Together they served as “supply-tenders” throughout the past week’s protests. “We’re out of work, but we felt a call, a purpose,” Lane says. Her team grew from five people to 50 nearly overnight. “We organized really quickly,” she says. On Saturday, they set up shop at The Gibson, where they built 400 protest kits stocked with water and snacks. “That was our most immediate need,” Lane says. “The other things will follow. We wanted to do what we could.” 

Lane and her team are thinking big. “There are other things we want to take care of, like racism in the service industry,” she says. “I’m not seeing black and brown people protected. I’m not seeing the same opportunities for training and development. We’re addressing that.” 

They also hope to figure out the best ways to support their undocumented colleagues and develop resources for workers struggling with mental health.
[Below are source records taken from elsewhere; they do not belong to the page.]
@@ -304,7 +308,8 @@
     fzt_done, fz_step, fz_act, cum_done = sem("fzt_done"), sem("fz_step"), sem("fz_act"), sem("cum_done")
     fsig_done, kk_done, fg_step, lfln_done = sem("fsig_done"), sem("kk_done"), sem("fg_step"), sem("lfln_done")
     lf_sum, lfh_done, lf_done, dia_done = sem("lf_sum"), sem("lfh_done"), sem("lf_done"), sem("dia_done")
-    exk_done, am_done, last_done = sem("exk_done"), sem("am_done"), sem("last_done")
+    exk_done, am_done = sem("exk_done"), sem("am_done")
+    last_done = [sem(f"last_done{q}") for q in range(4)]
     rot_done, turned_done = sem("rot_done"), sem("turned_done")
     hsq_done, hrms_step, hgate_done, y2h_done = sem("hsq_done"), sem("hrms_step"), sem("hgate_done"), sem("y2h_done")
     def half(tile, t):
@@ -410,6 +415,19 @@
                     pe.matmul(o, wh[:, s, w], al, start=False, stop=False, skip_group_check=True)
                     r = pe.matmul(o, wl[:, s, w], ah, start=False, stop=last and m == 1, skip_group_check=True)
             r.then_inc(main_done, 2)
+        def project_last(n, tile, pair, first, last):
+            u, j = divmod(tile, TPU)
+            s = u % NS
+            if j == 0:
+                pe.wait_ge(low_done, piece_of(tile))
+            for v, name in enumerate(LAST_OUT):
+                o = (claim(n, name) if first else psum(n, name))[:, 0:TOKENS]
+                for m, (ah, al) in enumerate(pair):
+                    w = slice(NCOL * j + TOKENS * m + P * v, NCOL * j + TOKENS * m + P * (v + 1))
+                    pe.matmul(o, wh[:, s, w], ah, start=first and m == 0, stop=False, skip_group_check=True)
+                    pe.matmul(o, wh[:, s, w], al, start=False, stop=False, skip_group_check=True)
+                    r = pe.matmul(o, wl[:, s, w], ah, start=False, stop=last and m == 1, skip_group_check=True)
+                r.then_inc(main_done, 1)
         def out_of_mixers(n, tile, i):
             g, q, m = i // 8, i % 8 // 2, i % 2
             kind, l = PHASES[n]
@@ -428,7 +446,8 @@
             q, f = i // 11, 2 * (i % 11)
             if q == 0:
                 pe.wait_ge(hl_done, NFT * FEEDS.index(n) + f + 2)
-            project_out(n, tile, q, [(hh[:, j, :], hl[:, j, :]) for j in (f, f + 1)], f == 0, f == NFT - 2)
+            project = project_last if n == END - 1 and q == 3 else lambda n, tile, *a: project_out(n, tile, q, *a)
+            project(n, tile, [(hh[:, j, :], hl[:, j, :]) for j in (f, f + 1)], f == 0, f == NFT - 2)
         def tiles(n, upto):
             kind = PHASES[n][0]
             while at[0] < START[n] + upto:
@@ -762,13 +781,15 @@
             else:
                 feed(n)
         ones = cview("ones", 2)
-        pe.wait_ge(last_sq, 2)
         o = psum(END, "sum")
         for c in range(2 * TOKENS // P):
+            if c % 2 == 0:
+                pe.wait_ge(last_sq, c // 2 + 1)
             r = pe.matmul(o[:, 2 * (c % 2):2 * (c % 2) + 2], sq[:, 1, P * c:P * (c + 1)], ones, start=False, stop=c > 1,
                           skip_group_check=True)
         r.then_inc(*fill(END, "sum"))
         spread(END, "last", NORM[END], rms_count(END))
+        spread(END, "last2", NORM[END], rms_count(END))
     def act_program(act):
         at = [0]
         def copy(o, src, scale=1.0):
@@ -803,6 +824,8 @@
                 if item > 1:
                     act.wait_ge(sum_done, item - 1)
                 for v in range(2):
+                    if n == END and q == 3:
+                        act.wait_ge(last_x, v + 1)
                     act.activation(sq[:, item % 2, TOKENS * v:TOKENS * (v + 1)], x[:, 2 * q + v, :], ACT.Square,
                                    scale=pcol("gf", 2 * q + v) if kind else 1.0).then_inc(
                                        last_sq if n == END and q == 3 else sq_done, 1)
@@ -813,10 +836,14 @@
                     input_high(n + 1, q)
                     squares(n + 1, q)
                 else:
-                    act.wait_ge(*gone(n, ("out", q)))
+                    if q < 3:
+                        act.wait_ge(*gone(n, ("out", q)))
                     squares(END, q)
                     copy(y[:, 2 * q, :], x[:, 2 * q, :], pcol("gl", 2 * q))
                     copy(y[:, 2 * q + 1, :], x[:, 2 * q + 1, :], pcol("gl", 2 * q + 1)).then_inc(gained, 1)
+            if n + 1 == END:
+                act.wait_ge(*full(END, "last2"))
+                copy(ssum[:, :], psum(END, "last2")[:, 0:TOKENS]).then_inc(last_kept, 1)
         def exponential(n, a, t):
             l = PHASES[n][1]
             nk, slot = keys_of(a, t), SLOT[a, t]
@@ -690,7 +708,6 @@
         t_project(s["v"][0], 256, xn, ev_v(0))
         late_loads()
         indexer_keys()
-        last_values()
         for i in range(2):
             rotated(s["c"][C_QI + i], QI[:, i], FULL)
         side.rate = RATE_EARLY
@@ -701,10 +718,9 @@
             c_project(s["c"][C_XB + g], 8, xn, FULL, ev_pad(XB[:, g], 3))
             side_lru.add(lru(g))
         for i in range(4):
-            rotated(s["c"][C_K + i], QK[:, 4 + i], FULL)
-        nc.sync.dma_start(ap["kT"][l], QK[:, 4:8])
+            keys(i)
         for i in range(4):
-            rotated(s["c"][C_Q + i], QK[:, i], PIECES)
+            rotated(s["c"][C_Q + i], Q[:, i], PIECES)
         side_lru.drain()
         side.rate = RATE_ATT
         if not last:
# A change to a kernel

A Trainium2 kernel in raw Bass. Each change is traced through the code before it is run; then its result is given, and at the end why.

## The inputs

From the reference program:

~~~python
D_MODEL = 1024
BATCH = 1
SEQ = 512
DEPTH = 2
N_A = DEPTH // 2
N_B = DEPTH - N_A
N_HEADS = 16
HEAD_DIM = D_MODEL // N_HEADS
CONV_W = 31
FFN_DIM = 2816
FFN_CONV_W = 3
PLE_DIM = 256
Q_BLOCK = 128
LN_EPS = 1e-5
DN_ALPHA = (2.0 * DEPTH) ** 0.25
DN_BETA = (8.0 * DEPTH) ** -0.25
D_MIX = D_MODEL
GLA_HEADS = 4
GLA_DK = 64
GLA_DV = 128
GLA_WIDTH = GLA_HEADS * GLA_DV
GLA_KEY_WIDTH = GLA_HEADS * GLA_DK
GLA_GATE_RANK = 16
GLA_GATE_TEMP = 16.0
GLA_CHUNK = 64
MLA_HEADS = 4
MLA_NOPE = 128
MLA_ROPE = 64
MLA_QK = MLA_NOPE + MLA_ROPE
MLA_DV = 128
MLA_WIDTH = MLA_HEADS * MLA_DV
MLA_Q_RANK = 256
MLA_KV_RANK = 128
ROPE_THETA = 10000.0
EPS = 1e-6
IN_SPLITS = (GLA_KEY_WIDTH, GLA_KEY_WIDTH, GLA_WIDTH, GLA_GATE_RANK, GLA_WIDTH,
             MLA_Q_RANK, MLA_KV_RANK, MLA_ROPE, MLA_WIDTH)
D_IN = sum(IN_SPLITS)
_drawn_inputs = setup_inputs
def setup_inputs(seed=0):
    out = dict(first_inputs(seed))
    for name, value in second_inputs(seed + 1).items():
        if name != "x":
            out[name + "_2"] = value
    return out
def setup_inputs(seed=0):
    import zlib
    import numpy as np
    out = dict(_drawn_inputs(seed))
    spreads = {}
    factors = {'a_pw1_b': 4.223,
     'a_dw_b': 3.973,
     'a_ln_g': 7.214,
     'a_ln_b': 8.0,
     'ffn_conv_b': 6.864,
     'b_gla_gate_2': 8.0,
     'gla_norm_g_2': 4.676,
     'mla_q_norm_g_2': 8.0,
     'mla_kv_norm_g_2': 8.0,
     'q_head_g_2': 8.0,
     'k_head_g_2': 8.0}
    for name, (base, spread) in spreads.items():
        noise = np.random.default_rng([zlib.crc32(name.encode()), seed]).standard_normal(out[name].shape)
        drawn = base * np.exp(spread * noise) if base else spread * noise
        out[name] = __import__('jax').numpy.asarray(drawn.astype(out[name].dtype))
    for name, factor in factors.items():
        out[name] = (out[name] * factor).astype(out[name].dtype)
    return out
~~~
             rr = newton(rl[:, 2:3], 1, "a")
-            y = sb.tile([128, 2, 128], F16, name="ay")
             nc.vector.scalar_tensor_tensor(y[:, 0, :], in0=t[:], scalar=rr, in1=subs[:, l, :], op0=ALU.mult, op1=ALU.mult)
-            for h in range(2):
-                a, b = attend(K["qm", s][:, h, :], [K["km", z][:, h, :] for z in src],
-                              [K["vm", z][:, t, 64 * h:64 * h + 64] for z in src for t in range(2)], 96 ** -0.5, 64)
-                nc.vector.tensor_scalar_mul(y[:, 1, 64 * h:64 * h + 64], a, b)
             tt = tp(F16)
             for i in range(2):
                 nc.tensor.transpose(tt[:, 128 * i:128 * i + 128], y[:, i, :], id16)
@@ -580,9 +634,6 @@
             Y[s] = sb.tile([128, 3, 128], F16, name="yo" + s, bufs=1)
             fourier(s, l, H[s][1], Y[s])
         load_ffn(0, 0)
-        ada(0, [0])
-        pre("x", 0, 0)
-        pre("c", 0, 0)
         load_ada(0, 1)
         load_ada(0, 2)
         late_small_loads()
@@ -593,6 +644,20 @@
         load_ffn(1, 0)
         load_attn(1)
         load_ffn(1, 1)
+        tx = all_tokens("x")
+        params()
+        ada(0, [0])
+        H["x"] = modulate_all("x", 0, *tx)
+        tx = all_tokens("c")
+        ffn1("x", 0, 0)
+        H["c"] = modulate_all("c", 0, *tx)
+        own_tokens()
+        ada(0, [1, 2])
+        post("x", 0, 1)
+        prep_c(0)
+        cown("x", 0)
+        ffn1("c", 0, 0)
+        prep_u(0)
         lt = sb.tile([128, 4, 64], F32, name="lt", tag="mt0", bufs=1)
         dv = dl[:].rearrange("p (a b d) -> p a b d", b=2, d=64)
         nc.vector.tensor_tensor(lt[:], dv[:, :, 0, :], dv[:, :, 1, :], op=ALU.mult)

Bartenders are doing this work while also experiencing emotional trauma. Bartenders Against Racism is currently acquiring nonprofit status with the pro bono help of lawyers. 

Morgan Stanaheaded up efforts out of Silver Lyan inside the Riggs Hotel. She’s the general manager of the bar that’s been closed during the pandemic. While laid off, she’s focused her efforts on the Friends & Family Meal initiative she founded with Mike Alves. They buy produce from local farmers and distribute it to laid off hospitality professionals. “What we do is try to help the community and keep people fed and healthy,” Stana says. “This is a continuation of that.”

Her employer was game for using the hotel’s kitchen to stack sandwiches over the weekend. A few restaurants dropped off supplies or helped Stana set up her booth, including Mola, A Rake’s Progress, Emilie’s, and Maydan

“Feeding people is what I do and what I’ve always done,” Stana says. “My job is hospitality. Continuing that is unquestionable. Living in D.C. is so important. I fell in love with the city and moved here in large part because you can be political. I think politics belongs in bars. I think you need to talk about things.”

Both Maydan and Compass Rose, helmed by Executive Chef Marcelle Afram, opened as “safe zones” on Saturday. The move was inspired by the theater community’s Open Your Lobby initiative. They had hand sanitizer, water, phone chargers, and snacks at the ready. Ten people were allowed to enter at a time.

“We saw a need to empower the staff,” Afram says. “We got on a Zoom call with as many staff members as possible and let them have the platform. The staff was like, ‘Let’s make a bunch of sandwiches.’ Everybody kind of had the same idea.”

“Growing up in the D.C. area and being privy to so much demonstration, especially when I was younger, I don’t remember anything like that being available,” Afram says. “I think people appreciated it. It’s a simple gesture. You do what you can. There’s no other way.”

Beuchert’s Saloon Executive Chef Andrew Markert also felt compelled to open his doors. “In a tough time it was really nice and uplifting to have people come in and thank us and have friends stop by,” he says. “It brought a bit of normality to be able to talk to friends and people coming by about their experiences protesting.” 

On Saturday he set up his Capitol Hill restaurant with bottles of water, sandwiches, fruit, and candy that a regular customer dropped off. “We also had masks that I recently purchased for staff and little bottles of hand sanitizer,” he says. “We put a power strip on the bar for phone charging and had bathrooms available.” 

Beuchert’s Saloon has long been involved in supporting causes in the community. Back in 2016, for example, Markert led an effort to fundraise for organizations fighting gun violence. This past weekend was yet another reminder that the D.C. hospitality industry frequently answers the call whenever the city and its residents need help.